My Weekly Milk - House of Prayer for All Nations

Return Journey Gilgal to Jordan East 2 of 3

May 04, 2023 HOPFAN - Gery Malanda Season 1 Episode 3
My Weekly Milk - House of Prayer for All Nations
Return Journey Gilgal to Jordan East 2 of 3
Show Notes

We all have to board the train at Gilgal; it is the beginning of our journey as believers. One cannot avoid Gilgal train station. What is so special with Gilgal? Gilgal means the rolling away, for the Lord had rolled away the reproach of Egypt. In Joshua 5, we read the account of the children of Israel when they came in the promise land. God had already said that the land was theirs, although they had conquered no city yet. But God told them to stop at Gilgal before doing anything. At Gilgal, God asked Joshua to circumcise all the people of Israel. For their fathers, who were circumcised before they came out of Egypt, had all died in the wilderness during the forty years they spent wandering. All those who were born in the wilderness were not circumcised. 
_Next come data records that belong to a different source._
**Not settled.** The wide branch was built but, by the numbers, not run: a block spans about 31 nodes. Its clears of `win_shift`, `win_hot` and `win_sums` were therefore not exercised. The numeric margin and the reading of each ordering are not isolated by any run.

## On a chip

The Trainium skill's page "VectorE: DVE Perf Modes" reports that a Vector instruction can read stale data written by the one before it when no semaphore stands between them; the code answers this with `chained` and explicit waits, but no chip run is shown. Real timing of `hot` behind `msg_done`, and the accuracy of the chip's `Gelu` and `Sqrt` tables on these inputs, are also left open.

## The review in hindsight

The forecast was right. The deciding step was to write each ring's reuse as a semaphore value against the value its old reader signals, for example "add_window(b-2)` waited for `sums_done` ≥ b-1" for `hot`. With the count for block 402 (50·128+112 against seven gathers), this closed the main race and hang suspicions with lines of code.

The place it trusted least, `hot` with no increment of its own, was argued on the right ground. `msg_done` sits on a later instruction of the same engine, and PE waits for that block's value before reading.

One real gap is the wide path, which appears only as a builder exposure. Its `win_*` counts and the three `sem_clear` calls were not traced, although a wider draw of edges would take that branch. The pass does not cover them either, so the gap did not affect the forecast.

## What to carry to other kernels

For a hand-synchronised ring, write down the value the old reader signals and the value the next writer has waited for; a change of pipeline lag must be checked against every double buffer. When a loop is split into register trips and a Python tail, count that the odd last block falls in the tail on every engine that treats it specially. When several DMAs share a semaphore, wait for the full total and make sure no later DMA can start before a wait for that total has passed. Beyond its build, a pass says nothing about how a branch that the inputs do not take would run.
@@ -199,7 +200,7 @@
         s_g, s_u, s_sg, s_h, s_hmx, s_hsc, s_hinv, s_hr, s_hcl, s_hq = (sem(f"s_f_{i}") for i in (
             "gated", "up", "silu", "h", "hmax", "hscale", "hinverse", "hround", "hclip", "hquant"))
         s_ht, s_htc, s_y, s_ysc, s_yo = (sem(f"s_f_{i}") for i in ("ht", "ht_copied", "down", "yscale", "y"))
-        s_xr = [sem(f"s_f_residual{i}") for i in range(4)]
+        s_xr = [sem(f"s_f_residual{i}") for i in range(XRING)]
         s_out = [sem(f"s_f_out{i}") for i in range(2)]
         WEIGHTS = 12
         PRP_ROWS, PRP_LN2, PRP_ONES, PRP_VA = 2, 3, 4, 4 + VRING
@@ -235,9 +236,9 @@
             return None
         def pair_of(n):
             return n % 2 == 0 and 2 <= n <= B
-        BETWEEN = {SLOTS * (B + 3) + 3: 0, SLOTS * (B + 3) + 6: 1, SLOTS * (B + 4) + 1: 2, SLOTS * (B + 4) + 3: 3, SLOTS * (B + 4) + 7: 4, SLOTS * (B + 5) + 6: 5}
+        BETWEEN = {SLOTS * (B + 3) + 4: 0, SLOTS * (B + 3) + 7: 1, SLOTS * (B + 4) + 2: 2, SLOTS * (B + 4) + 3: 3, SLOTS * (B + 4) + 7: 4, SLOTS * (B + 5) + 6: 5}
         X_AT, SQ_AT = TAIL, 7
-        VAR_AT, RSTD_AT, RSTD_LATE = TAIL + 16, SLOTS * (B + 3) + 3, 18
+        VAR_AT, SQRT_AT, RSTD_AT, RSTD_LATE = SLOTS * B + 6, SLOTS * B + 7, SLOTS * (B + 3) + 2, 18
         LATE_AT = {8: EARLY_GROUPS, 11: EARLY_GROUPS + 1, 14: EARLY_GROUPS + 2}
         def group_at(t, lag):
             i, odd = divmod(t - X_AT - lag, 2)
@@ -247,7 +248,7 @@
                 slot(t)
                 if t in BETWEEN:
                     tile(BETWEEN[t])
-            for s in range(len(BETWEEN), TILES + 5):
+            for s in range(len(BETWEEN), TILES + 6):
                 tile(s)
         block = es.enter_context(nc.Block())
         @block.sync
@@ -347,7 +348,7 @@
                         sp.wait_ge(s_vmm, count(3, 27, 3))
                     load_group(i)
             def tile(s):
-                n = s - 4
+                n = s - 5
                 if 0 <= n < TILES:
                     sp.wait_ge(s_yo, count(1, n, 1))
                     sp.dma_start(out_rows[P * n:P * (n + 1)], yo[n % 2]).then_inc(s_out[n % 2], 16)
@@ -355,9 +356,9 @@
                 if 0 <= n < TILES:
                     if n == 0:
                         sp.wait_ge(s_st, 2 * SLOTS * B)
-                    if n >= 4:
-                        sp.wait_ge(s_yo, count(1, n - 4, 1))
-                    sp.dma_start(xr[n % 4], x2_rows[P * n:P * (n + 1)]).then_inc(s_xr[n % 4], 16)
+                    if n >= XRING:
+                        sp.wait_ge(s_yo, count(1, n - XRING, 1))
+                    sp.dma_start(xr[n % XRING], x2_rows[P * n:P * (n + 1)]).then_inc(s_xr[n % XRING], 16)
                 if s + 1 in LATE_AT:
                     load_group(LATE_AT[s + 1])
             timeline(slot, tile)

          The circumcision was the token or an indication that God has imputed His righteousness unto them; for the circumcision is not of the flesh but of the heart (Romans 2:28-29). God gives us a new heart and puts a new spirit within us; He takes away our heart of stone and gives us a heart of flesh (Ezekiel 36:26). This generation spent time in the wilderness; they ate manna, the bread from heaven, with their fathers; they drank from the Rock that followed them, which was Christ. Yet at Gilgal, God instructed Joshua to circumcise all of them. 

Many people in our days are like that generation which crossed with Joshua. We have seen our fathers or parents serving the Lord. Our parents were born again believers, but we just followed the motion, we went to church because our parents brought us to church. We had no choice but to obey our parents. We partook of the bread and wine, done in remembrance of Jesus. But we were not born again, circumcised of the heart; for God had not imputed his righteousness unto us. We were just religious; church was our social club where we met our friends and people of the same group of interest. But we were not born again.